Pas facile de travailler sur les cafards... "Beaucoup de gens trouvent que ce n’est pas sérieux de dépenser l’argent des contribuables à s’exciter sur des blattes !", confie Jean-Louis Deneubourg, responsable du service d’écologie sociale de l’Université libre de Bruxelles. Et pourtant... Ce biologiste vient de diriger pendant trois ans un programme européen, baptisé "Leurre", qui lui a permis d’infiltrer un robot dans une colonie d’insectes. Une recherche qui a donné d’étonnants résultats : le robot a non seulement été accepté comme un congénère, mais il a pu influencer les décisions collectives, sans agressivité.
A vue d’oeil, le cafard artificiel, baptisé InsBot, fabriqué par l’Ecole polytechnique fédérale de Lausanne, ne ressemble pas à un insecte. Plutôt à un vulgaire cube électronique de 3 centimètres sur 4, équipé de moteurs et d’une caméra miniature. Mais il se déplace exactement comme une blatte et il est couvert de phéromones - des "odeurs" essentielles à la communication animale - identiques à celle des insectes.
En faisant cohabiter leurres et blattes pendant des milliers d’heures, l’équipe de Bruxelles a étudié comment les automates pouvaient infléchir le comportement du groupe. Sachant que les cafards préfèrent se reposer dans l’obscurité, ils ont mis à leur disposition deux abris, un clair et un sombre. Les cafards préfèrent le noir. Mais les scientifiques ont découvert que lorsqu’un nombre suffisant de robots était programmé pour se rendre dans l’abri clair, la colonie entière était prête à s’y réfugier, pour le simple plaisir de se retrouver ensemble !
Autre résultat, "les robots sont eux-mêmes capables de réagir aux signaux des animaux", soutient M. Deneubourg.
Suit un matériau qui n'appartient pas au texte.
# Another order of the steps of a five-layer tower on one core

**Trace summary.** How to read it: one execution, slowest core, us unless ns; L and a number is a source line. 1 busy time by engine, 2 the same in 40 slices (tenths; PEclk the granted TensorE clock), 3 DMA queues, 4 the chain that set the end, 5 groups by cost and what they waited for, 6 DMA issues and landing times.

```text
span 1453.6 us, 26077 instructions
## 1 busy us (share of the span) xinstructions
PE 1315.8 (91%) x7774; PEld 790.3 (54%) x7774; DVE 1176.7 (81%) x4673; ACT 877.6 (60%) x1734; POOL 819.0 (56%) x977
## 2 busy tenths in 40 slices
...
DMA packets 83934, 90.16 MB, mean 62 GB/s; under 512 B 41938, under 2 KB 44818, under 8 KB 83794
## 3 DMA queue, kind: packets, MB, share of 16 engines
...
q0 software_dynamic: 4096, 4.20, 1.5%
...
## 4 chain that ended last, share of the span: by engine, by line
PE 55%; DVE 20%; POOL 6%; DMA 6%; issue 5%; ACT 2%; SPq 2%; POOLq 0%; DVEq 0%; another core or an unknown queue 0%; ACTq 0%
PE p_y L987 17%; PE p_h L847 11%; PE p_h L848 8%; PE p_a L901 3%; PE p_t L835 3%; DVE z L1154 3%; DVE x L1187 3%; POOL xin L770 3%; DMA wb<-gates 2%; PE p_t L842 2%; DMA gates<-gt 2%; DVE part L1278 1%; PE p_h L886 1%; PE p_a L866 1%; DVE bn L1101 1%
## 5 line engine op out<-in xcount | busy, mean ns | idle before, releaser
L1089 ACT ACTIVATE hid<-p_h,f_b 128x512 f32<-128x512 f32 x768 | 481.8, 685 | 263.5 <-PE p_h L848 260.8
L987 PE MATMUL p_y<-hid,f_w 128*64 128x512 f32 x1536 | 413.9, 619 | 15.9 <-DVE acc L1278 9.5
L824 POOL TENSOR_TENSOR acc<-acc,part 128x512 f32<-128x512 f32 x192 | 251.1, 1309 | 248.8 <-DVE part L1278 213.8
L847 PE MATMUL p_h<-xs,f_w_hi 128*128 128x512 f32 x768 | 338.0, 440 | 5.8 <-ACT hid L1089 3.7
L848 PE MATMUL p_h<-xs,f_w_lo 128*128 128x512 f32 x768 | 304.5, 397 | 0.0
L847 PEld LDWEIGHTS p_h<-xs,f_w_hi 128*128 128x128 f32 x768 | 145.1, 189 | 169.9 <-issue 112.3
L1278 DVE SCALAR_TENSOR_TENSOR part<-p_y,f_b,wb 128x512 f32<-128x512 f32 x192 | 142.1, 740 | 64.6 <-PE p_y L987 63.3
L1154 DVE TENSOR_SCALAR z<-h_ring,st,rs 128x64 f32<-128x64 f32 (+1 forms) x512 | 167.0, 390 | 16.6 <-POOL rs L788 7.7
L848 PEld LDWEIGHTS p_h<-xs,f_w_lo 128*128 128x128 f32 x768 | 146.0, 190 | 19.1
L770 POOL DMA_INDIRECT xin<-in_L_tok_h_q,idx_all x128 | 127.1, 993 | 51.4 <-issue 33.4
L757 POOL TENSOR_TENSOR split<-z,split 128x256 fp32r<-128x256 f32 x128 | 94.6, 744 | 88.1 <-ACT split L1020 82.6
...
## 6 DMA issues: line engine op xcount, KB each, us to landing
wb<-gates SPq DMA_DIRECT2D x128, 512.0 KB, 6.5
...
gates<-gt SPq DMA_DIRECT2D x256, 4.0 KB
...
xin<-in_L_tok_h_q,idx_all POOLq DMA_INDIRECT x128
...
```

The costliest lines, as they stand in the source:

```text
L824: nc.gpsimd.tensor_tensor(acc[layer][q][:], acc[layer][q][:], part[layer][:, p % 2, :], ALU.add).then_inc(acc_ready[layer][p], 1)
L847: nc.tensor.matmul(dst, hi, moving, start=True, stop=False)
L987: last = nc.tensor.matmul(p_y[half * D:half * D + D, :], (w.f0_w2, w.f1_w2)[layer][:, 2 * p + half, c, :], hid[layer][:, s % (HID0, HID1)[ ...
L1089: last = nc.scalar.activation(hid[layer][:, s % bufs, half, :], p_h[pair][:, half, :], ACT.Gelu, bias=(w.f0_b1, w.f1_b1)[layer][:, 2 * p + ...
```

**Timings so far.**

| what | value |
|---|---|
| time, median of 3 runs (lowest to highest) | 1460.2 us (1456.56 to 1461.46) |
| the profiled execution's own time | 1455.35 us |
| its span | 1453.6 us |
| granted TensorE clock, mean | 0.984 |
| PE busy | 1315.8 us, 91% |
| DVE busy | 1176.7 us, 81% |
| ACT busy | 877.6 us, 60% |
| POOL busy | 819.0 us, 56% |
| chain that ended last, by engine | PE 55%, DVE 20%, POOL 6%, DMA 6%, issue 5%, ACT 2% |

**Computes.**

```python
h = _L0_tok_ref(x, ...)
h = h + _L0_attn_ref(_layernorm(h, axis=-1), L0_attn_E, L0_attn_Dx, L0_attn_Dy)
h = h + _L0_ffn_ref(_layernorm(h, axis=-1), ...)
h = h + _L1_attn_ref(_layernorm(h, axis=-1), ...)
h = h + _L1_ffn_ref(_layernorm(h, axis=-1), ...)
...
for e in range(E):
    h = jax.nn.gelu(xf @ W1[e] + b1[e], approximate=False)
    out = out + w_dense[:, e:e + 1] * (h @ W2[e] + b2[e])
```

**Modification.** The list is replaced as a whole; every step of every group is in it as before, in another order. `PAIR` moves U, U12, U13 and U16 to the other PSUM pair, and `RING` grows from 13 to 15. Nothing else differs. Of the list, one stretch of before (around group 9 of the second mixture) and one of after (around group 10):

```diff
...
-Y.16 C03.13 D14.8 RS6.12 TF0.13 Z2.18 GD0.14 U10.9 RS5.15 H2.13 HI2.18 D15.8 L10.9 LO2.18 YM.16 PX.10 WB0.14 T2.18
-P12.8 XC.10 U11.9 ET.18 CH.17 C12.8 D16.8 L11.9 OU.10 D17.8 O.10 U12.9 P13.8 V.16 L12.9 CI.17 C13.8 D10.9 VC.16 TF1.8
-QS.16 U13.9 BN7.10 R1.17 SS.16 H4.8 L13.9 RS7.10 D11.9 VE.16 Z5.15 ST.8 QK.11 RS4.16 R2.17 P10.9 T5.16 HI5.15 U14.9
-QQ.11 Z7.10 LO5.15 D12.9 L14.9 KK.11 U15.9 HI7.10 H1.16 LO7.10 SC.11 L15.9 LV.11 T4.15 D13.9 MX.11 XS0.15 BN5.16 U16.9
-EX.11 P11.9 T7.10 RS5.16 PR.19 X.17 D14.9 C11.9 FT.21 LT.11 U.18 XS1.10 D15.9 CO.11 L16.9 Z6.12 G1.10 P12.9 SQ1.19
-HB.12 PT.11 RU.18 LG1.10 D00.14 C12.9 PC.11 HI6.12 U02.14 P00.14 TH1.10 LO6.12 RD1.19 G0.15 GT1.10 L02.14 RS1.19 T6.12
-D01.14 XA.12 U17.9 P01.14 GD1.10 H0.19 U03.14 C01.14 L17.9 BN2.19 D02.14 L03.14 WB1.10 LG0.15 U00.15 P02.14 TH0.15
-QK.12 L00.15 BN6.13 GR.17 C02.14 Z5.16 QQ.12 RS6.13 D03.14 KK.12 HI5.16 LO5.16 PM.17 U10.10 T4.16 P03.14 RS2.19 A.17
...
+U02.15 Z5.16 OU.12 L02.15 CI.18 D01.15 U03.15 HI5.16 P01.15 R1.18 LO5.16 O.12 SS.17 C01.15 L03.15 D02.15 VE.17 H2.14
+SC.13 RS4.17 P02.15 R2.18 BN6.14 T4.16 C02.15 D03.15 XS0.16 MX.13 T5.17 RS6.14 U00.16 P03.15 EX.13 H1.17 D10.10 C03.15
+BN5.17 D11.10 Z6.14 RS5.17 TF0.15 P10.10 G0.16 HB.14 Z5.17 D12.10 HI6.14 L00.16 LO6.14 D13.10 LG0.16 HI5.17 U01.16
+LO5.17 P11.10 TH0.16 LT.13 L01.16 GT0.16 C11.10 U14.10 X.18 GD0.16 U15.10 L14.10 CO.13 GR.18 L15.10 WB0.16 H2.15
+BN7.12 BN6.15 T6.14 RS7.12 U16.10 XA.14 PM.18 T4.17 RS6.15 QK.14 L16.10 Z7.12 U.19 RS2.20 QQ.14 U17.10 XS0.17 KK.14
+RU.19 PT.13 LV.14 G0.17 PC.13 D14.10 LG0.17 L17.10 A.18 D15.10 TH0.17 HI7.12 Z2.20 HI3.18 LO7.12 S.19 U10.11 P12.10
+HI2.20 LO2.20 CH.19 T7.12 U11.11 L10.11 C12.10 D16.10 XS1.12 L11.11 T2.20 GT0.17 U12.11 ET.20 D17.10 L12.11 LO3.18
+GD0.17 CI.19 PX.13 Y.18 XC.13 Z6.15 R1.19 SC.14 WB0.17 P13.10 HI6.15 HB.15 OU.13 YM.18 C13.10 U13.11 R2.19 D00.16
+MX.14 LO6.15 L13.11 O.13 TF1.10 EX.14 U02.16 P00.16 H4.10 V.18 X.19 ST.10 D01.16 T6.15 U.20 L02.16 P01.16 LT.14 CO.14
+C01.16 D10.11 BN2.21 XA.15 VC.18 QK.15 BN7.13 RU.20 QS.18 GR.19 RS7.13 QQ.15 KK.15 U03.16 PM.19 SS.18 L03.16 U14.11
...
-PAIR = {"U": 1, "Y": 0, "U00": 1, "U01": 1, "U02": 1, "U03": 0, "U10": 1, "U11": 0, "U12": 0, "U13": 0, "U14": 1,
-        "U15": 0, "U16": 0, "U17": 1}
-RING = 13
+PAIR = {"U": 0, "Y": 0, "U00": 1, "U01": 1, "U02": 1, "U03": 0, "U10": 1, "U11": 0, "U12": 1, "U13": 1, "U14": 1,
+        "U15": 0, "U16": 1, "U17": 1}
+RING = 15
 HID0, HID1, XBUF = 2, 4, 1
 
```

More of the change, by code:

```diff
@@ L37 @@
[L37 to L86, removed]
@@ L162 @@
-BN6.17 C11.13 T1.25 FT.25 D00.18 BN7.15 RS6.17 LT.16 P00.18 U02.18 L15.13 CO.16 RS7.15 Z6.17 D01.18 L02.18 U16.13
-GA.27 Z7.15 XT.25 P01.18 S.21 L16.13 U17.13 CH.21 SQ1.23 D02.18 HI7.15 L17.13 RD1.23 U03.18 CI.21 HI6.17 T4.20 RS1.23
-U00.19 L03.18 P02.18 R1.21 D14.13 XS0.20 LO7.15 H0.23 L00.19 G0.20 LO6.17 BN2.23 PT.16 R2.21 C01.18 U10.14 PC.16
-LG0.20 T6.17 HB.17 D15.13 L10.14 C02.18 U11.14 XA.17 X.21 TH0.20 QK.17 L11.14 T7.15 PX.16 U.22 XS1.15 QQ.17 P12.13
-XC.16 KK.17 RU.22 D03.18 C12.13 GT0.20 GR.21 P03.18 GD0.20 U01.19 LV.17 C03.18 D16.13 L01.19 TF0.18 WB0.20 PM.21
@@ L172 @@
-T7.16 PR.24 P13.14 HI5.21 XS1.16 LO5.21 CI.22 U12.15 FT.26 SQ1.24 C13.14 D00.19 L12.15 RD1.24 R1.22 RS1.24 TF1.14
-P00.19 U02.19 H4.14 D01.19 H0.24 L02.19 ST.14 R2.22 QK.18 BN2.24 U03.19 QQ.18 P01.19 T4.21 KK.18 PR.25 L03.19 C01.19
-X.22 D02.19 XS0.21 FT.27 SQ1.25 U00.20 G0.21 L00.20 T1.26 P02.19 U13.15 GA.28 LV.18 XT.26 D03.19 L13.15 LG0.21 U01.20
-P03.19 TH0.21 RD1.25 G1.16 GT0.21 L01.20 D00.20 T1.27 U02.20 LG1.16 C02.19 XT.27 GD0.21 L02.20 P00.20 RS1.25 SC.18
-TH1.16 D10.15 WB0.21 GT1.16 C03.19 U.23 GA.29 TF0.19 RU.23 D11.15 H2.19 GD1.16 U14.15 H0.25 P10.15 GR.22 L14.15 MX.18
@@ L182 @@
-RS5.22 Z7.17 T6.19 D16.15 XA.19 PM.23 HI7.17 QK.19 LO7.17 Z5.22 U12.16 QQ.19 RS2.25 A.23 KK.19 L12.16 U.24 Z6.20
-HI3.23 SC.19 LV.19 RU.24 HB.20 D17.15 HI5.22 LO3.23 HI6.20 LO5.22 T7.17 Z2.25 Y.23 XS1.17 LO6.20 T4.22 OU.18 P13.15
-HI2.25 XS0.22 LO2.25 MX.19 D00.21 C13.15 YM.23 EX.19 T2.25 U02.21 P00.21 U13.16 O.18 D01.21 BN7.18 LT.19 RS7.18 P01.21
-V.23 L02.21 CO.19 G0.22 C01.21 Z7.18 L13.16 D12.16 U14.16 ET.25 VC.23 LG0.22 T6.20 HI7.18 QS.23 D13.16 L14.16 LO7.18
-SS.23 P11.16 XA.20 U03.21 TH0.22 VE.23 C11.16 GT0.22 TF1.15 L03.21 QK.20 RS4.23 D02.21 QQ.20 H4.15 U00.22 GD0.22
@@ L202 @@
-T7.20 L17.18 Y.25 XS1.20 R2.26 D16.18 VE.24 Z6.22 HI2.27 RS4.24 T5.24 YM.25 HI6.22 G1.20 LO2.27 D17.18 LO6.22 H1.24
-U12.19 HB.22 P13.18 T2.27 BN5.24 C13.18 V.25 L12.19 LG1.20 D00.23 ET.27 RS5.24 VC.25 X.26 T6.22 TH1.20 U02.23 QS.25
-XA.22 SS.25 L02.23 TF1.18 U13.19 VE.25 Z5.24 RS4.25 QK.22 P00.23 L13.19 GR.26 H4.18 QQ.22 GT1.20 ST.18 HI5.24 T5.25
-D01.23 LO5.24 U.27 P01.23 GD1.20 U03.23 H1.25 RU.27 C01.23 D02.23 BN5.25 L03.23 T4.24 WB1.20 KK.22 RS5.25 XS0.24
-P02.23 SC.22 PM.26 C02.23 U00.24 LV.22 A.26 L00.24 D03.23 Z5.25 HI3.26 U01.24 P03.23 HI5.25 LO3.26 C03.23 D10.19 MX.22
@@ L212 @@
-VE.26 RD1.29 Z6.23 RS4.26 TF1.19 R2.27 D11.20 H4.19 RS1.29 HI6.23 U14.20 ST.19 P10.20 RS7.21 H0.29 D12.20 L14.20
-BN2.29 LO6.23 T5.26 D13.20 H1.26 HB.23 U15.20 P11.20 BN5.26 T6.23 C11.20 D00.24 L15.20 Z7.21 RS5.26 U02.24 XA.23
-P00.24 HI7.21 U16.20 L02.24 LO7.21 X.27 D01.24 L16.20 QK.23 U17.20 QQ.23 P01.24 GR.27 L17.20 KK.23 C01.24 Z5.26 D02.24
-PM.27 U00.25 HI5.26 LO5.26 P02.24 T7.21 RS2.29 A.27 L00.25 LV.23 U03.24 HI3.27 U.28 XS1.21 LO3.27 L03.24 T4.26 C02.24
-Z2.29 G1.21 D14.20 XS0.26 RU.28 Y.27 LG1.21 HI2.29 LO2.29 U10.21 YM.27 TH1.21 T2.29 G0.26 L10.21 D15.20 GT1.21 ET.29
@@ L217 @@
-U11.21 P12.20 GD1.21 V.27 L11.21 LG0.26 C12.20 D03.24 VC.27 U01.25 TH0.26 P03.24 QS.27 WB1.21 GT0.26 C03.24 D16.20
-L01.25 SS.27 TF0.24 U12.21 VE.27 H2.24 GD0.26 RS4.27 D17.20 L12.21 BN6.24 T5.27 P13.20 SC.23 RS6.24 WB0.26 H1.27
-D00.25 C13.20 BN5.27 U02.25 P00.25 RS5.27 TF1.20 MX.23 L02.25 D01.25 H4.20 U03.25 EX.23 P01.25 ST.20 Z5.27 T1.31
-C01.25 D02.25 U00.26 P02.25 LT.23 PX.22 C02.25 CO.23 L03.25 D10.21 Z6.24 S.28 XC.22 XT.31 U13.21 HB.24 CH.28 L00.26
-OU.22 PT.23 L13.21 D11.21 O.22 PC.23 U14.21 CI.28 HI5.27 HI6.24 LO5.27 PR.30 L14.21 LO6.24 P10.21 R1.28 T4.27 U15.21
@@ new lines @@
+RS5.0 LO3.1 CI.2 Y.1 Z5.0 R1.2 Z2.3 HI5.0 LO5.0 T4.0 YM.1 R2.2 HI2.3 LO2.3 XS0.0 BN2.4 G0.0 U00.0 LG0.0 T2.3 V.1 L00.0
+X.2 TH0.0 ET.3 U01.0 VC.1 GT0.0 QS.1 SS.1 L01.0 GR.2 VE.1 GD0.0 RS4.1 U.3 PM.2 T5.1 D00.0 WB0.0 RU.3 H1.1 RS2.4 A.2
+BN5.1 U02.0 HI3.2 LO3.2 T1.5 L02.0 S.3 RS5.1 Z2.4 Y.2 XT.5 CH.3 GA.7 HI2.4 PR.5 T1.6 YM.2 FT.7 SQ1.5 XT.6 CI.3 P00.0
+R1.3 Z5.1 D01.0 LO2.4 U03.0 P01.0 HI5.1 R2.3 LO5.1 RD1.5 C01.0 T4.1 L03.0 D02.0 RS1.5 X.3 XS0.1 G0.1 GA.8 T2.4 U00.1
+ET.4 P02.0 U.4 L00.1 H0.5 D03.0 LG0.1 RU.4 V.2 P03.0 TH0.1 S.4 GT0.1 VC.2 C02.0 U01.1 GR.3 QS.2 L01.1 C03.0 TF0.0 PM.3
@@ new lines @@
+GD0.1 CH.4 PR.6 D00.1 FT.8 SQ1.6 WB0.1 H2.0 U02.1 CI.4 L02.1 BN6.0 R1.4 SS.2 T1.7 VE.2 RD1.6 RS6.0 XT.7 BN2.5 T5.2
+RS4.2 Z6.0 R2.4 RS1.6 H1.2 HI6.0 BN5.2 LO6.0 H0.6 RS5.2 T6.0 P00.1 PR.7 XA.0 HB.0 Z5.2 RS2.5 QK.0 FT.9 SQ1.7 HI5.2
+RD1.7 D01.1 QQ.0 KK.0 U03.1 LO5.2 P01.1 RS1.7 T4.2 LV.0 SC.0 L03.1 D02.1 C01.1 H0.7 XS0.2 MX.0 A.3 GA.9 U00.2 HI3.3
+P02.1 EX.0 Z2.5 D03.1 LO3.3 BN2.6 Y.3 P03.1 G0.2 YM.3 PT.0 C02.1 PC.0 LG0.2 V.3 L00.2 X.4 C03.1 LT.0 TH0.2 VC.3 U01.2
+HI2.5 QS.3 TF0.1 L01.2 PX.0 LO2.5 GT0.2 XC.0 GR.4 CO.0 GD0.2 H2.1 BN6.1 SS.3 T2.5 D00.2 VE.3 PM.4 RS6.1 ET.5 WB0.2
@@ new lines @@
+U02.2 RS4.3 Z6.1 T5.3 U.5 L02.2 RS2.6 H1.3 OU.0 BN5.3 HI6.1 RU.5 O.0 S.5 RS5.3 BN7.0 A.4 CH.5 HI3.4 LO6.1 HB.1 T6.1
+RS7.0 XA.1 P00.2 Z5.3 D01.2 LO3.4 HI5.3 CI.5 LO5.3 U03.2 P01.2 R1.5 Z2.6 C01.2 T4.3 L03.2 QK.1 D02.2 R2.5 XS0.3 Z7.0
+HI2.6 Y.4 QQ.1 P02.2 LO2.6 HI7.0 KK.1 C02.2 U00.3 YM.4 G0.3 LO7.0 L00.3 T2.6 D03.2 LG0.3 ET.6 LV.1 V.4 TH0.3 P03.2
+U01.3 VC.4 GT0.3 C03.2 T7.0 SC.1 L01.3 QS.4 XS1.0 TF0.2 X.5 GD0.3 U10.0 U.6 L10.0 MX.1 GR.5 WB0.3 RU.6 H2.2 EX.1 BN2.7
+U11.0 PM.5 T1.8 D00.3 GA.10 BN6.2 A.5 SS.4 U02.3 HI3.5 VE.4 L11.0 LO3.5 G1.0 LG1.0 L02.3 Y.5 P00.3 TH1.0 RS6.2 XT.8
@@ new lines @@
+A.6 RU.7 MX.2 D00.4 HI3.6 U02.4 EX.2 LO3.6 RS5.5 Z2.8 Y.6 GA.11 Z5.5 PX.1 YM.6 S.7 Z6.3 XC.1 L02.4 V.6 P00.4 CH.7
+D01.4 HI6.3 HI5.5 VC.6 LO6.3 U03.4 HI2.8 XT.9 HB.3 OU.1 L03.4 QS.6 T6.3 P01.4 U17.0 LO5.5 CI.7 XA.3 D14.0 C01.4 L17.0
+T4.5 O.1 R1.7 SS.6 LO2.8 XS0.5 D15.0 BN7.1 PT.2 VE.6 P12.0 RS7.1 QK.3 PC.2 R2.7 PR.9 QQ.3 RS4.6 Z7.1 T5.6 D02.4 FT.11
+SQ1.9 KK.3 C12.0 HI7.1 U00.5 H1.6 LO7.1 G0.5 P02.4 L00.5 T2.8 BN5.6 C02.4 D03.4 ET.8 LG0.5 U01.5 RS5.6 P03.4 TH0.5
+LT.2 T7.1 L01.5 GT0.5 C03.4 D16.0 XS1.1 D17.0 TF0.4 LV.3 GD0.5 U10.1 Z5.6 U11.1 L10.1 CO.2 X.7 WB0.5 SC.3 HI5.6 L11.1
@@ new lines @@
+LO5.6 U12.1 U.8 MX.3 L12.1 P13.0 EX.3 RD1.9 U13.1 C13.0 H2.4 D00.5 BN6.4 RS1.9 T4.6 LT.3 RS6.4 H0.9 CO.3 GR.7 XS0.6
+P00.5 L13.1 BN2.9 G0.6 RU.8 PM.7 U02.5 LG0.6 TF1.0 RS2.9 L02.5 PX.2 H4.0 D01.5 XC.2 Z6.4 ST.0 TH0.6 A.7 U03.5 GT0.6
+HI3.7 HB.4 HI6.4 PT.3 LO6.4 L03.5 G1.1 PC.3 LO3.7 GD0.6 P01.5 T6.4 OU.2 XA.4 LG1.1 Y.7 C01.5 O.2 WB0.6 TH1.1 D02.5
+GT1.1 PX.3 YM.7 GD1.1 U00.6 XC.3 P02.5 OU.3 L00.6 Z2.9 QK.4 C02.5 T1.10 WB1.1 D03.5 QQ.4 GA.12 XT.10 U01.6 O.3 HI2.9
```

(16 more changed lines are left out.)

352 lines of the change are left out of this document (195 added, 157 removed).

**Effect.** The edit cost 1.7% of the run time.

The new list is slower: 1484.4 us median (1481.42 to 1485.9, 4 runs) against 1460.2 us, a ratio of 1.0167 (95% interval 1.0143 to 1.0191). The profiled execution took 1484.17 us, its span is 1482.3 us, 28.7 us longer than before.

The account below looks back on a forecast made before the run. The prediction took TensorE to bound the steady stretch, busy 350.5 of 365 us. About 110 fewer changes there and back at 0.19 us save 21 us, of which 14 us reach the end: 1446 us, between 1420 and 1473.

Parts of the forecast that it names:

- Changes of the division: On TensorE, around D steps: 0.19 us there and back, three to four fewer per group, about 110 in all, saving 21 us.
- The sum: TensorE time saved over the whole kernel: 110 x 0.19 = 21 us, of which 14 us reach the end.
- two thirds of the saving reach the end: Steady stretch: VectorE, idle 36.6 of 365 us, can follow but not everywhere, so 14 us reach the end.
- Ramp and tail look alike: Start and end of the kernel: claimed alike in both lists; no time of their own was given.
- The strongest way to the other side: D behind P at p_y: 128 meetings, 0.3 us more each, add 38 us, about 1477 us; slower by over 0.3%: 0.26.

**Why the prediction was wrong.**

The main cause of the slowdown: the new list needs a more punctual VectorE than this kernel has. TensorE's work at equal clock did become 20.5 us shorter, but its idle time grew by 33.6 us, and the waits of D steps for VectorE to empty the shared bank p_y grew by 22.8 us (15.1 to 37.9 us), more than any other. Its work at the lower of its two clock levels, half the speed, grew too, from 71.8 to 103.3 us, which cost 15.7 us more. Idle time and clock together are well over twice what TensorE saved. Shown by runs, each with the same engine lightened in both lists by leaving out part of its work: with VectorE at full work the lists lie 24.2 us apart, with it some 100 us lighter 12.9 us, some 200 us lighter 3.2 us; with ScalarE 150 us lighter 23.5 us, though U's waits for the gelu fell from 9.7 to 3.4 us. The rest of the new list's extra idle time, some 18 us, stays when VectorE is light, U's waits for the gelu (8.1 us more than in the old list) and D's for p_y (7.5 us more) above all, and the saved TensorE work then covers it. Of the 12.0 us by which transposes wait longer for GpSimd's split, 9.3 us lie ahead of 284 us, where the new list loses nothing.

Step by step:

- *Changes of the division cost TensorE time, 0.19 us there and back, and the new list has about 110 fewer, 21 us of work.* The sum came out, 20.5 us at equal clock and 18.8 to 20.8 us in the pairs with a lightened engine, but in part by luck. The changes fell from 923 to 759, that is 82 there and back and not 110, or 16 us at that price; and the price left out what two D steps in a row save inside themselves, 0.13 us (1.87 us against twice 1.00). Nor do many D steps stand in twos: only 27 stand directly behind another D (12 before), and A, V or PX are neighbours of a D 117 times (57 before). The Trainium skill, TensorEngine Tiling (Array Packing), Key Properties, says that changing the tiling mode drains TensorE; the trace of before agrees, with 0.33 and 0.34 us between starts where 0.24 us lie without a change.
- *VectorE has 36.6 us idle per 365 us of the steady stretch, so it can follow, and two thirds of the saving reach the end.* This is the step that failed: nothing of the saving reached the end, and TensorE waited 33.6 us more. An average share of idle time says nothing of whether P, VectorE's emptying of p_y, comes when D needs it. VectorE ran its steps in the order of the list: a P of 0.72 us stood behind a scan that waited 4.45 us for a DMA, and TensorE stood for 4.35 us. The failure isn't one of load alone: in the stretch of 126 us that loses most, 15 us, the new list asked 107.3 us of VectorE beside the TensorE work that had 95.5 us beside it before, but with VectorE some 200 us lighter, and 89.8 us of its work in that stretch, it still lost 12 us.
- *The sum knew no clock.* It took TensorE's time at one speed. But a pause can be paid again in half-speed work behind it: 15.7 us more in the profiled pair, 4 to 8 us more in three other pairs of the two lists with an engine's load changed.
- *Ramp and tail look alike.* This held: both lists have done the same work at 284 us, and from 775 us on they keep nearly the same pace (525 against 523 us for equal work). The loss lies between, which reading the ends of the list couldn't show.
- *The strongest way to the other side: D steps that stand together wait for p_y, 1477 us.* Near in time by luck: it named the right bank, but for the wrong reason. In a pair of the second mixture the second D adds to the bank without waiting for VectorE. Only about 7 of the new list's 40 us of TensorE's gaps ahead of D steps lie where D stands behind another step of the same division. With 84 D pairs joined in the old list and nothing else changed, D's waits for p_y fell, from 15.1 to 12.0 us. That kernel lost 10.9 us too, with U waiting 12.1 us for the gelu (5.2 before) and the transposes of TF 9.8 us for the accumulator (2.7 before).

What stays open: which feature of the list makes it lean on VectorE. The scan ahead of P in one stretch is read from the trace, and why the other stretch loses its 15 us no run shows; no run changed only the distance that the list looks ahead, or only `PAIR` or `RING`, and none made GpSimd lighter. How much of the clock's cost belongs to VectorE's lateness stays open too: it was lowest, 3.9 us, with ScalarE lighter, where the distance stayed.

Autrement dit : les leurres ne sont pas télécommandés. Une fois programmés, ils communiquent alors avec l’animal sans intervention humaine. Ce qui ouvre, selon le scientifique, la voie à des applications de toutes sortes. Des pièges "intelligents", ou encore des épouvantails automatiques pour chasser les étourneaux aux abords d’un aéroport, et même des "chiens de berger" artificiels afin d’éviter les mouvements de panique des troupeaux de moutons.
Les expériences s’étendent désormais à d’autres espèces animales. M. Deneubourg travaille déjà sur des poussins, et cherche à mettre au point une "mère poule" artificielle. A Toulouse, une équipe de chercheurs du CNRS dirigée par Guy Theraulaz s’intéresse, elle, plus particulièrement aux moutons.